Nasional

MK Tolak Gugatan Penghapusan Kolom Agama di KTP dan KK, Ini Alasannya

Network — Kaltim Today 30 September 2025 08:04
MK Tolak Gugatan Penghapusan Kolom Agama di KTP dan KK, Ini Alasannya
Ilustrasi. (Dok. Beritasatu.com)

Kaltimtoday.co – Mahkamah Konstitusi (MK) resmi menolak permohonan uji materi terkait penghapusan kolom agama pada Kartu Tanda Penduduk (KTP) dan Kartu Keluarga (KK). Dalam sidang putusan perkara Nomor 155/PUU-XXIII/2025, majelis hakim menilai gugatan yang diajukan tidak memiliki dasar hukum kuat dan dianggap kabur.

Ketua MK Suhartoyo menjelaskan, permohonan yang diajukan pemohon, Taufik Umar, tidak konsisten dan tidak dilengkapi argumentasi hukum yang memadai. 

“Pemohon pada petitum angka 4 dan 5 merumuskan permintaan yang tidak lazim, tidak konsisten, dan tidak memiliki dasar hukum yang jelas.

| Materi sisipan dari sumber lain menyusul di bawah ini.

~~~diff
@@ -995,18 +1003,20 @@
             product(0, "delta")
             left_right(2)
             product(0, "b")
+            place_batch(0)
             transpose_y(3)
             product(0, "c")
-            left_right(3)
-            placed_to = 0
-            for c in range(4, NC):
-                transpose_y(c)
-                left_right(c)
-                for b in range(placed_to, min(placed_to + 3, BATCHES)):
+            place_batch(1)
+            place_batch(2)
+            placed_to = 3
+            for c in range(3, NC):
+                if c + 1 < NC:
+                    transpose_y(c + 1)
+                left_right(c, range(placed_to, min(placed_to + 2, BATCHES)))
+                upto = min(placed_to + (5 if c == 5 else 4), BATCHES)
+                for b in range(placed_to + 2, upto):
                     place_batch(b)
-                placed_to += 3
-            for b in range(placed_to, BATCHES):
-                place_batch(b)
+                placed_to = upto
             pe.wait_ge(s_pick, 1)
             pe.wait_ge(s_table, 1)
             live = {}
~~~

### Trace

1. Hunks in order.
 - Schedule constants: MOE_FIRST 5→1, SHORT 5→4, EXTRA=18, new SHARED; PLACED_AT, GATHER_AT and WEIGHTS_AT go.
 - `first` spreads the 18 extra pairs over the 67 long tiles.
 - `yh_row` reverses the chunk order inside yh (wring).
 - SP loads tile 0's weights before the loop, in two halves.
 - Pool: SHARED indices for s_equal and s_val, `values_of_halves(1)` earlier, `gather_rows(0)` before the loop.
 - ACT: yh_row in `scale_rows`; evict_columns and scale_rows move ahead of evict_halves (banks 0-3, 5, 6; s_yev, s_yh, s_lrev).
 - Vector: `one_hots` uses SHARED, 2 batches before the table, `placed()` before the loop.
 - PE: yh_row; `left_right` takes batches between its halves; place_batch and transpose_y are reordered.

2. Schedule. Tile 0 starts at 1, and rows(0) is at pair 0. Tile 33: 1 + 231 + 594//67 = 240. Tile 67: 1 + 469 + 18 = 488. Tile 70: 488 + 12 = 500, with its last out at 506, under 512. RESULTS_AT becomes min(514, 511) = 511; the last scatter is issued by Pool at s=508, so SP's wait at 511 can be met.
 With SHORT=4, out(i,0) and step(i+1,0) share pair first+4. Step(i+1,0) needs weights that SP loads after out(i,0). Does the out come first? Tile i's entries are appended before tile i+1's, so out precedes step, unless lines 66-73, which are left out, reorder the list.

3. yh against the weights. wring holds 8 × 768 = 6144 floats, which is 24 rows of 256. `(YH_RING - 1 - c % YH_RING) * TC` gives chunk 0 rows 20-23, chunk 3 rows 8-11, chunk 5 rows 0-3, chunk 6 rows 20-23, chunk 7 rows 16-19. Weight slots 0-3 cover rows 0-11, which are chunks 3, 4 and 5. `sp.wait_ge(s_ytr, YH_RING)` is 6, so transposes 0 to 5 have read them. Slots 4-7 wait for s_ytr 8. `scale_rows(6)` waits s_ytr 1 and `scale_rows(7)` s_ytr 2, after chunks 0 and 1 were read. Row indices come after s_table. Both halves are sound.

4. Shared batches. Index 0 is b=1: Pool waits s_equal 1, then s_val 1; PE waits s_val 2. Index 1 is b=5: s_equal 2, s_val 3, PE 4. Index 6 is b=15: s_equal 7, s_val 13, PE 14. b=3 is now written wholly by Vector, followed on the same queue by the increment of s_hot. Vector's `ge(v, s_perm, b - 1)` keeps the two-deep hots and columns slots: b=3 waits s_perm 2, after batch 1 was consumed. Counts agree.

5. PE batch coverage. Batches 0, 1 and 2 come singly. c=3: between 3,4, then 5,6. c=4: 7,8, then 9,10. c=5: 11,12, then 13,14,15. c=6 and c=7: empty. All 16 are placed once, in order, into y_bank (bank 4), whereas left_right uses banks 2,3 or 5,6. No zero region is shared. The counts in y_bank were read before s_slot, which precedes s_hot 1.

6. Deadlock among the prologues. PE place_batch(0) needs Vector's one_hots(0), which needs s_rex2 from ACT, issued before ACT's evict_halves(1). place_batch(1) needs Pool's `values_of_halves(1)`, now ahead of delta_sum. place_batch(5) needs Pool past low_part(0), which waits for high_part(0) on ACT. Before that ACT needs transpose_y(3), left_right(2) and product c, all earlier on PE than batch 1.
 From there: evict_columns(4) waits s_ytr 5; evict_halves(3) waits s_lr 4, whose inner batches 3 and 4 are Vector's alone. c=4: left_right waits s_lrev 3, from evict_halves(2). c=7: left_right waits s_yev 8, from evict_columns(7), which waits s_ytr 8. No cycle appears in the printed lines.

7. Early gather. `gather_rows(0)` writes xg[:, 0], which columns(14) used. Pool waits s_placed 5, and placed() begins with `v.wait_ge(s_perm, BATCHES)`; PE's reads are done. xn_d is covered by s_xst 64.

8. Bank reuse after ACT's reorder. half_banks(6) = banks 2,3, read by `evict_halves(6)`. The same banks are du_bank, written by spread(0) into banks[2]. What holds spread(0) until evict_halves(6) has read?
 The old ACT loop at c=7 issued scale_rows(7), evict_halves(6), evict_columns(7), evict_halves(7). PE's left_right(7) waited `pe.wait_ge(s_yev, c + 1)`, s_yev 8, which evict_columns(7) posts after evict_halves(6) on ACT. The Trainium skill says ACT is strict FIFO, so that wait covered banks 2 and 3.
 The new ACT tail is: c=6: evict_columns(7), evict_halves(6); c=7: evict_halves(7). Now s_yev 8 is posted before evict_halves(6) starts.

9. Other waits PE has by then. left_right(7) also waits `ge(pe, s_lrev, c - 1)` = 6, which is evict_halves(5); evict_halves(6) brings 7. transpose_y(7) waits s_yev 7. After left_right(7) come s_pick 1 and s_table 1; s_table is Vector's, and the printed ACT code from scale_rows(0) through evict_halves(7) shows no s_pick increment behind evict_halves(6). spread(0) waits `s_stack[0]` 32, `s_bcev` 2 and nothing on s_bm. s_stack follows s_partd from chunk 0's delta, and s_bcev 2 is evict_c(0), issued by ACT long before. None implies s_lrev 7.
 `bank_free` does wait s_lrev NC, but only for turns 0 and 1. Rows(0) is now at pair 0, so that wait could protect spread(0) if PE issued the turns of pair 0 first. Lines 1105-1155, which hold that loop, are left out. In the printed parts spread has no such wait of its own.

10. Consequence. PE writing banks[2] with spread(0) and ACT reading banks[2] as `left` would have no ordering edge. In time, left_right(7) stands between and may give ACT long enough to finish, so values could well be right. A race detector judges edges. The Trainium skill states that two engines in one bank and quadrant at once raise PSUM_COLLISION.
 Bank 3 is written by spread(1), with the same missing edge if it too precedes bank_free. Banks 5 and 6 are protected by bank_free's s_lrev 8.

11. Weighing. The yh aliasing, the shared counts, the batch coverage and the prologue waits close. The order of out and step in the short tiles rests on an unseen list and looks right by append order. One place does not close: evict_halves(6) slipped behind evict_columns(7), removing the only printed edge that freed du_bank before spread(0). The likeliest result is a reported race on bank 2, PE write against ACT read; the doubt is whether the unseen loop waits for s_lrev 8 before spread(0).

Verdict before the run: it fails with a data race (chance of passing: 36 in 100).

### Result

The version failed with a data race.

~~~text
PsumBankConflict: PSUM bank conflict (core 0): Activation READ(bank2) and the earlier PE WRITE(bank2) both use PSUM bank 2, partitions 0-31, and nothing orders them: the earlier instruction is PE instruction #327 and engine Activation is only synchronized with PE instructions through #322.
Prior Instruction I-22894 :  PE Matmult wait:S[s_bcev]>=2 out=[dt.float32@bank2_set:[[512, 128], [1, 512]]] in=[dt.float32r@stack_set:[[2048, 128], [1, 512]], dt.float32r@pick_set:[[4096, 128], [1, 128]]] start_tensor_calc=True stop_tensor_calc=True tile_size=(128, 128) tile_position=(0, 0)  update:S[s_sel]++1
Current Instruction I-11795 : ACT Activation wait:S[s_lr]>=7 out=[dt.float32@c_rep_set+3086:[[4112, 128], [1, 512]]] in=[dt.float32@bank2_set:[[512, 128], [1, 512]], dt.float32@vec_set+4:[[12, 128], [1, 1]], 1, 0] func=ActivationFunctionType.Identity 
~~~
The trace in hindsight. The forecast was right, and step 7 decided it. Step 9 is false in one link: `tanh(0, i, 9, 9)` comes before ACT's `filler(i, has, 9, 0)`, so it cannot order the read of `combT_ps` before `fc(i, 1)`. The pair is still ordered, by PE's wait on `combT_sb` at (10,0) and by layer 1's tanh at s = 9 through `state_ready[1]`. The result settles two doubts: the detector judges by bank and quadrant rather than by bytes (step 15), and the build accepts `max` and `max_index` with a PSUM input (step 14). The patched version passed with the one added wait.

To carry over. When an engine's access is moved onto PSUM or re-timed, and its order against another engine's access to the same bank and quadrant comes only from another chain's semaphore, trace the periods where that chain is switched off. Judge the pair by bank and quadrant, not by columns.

Tidak ada uraian maupun argumentasi hukum yang mendukung di dalam posita,” tegas Suhartoyo dalam sidang di Jakarta.

Hakim menambahkan, pemohon juga tidak menyebutkan peraturan perundang-undangan yang seharusnya diubah. Padahal, tidak semua regulasi berada dalam kewenangan DPR bersama pemerintah. Karena itu, meskipun MK berwenang memeriksa perkara tersebut, substansi gugatan dinilai tidak relevan.

“Menyatakan permohonan pemohon Nomor 155 tidak dapat diterima,” ujar Suhartoyo.

Dalam gugatannya, Taufik menguji beberapa pasal dalam Undang-Undang Nomor 23 Tahun 2006 tentang Administrasi Kependudukan (UU Adminduk). Ia meminta agar kolom agama tidak lagi ditampilkan secara terbuka di KTP dan KK, melainkan disimpan dalam chip KTP elektronik seperti data biometrik sidik jari atau iris mata.

Menurut Taufik, pencantuman agama secara eksplisit berpotensi memicu diskriminasi hingga kekerasan, sehingga dinilai bertentangan dengan Pasal 28I ayat (1) dan (4) UUD 1945.

Kuasa hukum Taufik, Teguh Sugiharto, menuturkan bahwa kliennya pernah menjadi korban diskriminasi saat pemeriksaan KTP di Poso, Sulawesi Tengah.

“Taufik Umar dalam perjalanan dari Poso ke Palu pernah beberapa kali menghadapi sweeping KTP. Pada waktu itu, banyak orang mengalami kekerasan bahkan pembunuhan hanya karena identitas agama yang tercantum di KTP, baik oleh pihak dari kalangan Muslim maupun Kristen,” jelas Teguh saat persidangan 3 September lalu.